Well, that is the number of seats to be reserved for women in Lok Sabha in the first round if the women’s reservation bill is passed.  The rules for determining number of seats to be reserved are as follows.

  1. The Bill does not reserve one-third of seats on an All-India basis.  It reserves “as nearly as possible, one-third” of seats in each state.
  2. Also, it reserves “as nearly as possible, one-third” of seats reserved for Scheduled Castes in any state for women, and similarly for ST women.  If any state/UT has only 1 seat in any of these categories, that seat will be reserved in the first election, and be open to men in the subsequent two elections.  If a state has 2 seats in any category, one of these will be reserved for women in the first election, the other in the second, and neither in the third election.  One of the two seats nominated for Anglo-Indians will be reserved after the first and second elections.

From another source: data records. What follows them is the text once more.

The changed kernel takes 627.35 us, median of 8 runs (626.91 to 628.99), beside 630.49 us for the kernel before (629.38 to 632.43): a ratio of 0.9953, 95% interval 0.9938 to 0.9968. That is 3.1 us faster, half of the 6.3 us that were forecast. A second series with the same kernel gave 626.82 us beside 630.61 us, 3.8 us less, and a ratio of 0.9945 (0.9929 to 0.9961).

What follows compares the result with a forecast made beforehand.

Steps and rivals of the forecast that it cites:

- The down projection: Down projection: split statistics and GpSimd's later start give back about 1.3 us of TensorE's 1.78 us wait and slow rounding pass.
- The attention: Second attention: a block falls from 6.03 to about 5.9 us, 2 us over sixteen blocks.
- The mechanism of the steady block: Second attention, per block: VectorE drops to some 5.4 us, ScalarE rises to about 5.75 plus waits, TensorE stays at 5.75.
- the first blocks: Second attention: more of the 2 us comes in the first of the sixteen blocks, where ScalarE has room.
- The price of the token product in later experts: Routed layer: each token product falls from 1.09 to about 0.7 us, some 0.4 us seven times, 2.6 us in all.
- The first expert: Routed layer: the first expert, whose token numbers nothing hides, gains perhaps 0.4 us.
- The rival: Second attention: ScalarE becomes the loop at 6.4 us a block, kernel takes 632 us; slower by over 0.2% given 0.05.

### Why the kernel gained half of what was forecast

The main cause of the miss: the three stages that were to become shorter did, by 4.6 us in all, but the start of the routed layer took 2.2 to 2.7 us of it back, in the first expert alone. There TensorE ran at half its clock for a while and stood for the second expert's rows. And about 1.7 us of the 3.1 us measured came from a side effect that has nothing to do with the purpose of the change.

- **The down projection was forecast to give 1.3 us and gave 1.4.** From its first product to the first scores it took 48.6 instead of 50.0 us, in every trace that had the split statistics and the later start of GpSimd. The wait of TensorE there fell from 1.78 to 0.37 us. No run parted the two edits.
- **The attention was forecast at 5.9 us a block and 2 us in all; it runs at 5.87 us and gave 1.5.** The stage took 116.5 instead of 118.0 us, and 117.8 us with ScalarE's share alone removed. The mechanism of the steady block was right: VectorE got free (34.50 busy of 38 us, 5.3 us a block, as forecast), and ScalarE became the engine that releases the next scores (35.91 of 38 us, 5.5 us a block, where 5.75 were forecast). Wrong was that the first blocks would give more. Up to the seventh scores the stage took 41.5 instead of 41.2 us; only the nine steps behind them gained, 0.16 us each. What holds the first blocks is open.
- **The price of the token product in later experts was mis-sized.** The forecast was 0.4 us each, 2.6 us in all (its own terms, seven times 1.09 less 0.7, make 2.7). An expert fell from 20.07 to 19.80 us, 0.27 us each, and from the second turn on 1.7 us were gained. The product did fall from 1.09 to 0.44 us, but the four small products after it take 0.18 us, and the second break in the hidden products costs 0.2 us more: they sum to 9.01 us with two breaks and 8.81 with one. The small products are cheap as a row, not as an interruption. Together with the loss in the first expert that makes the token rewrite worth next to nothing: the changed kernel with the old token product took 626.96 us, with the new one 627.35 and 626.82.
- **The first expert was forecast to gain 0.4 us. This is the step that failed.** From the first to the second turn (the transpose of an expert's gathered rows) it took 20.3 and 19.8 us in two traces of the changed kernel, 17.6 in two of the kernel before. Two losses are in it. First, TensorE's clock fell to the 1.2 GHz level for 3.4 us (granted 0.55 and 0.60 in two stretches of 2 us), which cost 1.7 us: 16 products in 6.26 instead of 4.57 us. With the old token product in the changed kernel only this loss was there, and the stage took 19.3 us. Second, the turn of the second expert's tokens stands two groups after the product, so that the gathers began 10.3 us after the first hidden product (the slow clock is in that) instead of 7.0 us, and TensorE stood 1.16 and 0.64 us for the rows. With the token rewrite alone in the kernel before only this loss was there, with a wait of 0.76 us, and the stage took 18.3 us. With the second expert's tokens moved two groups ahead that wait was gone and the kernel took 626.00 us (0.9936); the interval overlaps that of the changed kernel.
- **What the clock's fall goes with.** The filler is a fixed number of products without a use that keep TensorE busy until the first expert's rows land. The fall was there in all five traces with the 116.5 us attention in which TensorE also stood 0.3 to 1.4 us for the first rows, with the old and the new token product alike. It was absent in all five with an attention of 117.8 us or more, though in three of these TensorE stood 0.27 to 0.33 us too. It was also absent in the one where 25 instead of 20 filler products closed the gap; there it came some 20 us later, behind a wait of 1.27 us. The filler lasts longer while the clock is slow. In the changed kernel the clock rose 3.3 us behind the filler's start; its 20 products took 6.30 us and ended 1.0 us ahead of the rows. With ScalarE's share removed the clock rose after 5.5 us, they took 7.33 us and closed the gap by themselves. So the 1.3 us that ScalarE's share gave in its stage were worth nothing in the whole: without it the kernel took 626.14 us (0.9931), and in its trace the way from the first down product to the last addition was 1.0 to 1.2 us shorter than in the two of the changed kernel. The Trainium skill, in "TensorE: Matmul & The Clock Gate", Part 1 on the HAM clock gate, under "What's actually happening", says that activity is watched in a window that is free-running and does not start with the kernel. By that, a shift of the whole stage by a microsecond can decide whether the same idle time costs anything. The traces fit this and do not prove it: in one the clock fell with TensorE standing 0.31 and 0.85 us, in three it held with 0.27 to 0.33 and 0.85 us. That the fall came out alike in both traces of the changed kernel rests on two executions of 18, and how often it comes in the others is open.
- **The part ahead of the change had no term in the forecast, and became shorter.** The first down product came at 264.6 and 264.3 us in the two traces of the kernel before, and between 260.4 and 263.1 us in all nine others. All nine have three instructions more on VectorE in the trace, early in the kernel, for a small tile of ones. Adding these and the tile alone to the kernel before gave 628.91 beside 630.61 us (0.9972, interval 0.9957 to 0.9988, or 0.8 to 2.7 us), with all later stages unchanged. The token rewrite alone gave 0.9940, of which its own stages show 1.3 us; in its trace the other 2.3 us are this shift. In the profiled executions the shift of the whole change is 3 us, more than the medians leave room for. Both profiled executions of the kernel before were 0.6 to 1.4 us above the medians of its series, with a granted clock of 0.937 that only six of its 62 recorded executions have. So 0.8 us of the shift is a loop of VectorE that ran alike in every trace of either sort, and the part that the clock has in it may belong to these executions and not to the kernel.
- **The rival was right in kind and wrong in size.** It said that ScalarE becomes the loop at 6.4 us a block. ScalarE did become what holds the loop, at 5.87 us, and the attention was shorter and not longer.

  3. The reservation for general category seats will be done after following Rules 1 and 2 above.  However, if a state has one or two general category seats, they follow rules similar to that for SC and ST seats (cycling through three elections).

Example 1:  Puducherry has one general seat.  This will be reserved for women in the first election and open in second and third elections. Example 2:  Manipur has two seats, of which one is reserved for STs.  Thus, both seats will be reserved in the first election and open in the second and third elections. Example 3:  Delhi has seven seats:  six general and one SC.  In the each election 2 seats (seven divided by three, rounded to nearest integer) will be reserved.  In the first election, one general and one SC seat will be reserved, and in the next two elections, two general seats will be reserved. We compute that this results in 192, 179 and 175 seats (out of 545) being reserved for women in the first three elections. A similar computation shows that 1367, 1365 and 1364 (out of 4090 seats of the legislative assemblies of 28 states and Delhi) will be reserved for women in the first three elections. Excel file with detailed computation is available here.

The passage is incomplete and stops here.